Хотя зачастую он оказывался верным.
Всё помещение было уставлено бежевыми, оттенка нежной кофейной пенки, холстами, на которых вспышками красного, синего и желтого разгорались причудливые формы. Размах тоже был в новинку – даже с потолка свисали длинные холсты полные причудливых орнаментов и буйства цвета. Если бы Хун не разбирался в Джуне, он бы сказал, что всю серию картин можно было бы окрестить «солнечной».
— Сюда точно не подойдёт никто из классиков, – резюмировал он, и придыхание в голосе сдало с потрохами весь его восторг, – Слишком много агрессии.
Джун наклонил голову набок и улыбнулся, закусив губу.
Ли метался взглядом от одной картине к другой, связывая их между собой – ведь, ему казалось, что это, правда, какое-то чувственное откровение.
— Ты видишь только её?
Хун оторвался от картин и заглянул в глаза Джуна, которому хотелось взвыть в ожидании вердикта.
Внутри всё горело, и он почти физически задыхался, пока Ли смотрел немного серьёзным, но нежным взглядом на его творения.
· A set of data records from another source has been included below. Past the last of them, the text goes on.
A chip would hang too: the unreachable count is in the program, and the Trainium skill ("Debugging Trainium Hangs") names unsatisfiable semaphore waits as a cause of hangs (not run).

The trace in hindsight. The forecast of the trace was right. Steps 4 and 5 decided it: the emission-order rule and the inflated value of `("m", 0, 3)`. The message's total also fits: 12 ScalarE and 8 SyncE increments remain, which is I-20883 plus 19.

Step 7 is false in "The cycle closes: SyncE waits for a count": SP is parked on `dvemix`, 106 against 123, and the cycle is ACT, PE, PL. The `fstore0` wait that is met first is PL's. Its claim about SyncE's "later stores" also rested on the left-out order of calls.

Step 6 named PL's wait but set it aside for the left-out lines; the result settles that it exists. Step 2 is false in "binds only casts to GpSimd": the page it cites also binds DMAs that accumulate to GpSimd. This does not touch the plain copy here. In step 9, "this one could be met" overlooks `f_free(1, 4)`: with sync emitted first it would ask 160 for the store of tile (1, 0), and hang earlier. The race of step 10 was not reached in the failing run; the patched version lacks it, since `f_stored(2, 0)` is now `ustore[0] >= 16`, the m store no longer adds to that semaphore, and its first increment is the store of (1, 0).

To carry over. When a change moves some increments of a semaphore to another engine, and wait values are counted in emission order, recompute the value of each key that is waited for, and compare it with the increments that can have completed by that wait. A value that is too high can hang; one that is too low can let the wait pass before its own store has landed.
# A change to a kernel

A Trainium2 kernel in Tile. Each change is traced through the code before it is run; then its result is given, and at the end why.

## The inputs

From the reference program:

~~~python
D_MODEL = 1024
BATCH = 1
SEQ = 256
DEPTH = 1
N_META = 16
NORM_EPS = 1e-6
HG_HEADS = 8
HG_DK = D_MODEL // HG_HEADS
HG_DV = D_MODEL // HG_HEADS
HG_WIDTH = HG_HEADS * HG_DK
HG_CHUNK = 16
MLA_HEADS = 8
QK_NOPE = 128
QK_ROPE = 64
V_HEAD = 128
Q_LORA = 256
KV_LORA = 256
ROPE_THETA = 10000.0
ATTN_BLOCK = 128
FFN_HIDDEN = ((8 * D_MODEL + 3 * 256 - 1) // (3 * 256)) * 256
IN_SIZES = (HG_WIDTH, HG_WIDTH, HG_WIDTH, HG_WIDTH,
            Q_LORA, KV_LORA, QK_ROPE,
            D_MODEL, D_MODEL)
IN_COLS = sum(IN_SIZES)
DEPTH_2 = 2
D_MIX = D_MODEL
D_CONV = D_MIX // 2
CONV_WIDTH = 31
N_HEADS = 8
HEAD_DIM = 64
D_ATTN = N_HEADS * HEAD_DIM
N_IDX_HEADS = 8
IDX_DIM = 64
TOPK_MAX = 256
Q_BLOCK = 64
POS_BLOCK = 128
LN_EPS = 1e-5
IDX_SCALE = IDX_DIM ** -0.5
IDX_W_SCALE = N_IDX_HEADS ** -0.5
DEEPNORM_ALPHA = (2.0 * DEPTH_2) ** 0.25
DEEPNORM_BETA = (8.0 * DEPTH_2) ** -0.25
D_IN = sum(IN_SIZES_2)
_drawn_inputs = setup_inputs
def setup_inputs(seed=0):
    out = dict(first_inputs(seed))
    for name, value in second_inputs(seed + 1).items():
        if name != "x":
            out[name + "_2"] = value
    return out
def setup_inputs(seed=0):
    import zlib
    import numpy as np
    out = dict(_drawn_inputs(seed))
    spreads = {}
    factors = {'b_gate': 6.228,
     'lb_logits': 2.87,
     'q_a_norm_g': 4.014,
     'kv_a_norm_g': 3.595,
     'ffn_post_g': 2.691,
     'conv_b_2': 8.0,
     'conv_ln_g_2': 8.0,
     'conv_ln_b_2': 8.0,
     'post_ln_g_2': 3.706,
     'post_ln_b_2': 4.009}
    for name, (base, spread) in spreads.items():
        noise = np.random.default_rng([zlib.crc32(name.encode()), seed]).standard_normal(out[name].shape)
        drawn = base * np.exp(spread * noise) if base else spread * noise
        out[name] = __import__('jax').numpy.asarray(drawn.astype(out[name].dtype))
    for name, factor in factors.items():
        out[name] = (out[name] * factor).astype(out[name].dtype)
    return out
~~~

— В линиях много эротики. Цвета вызывающе кричат. Как ты назвал эту картину?
— Любовь.
Хун прыснул. По-доброму так, отчего-то Джуну захотелось отвести взгляд.
— Ну, тогда она точно не про Шекспировские отношения.
— Хочешь сказать, что у героев Шекспира не было страсти? – ещё немного и взлетевшие вверх брови Джуна пробили бы дыру в крыше, оставив парней мокнуть под противным осенним ливнем.
Донхун пожал плечами.
— Давно не перечитывал.
— Шекспир так в своем гробу и переворачивается, – с тяжким вздохом заключил художник. — Так, когда выставка?, – как бы между прочим поинтересовался Хун.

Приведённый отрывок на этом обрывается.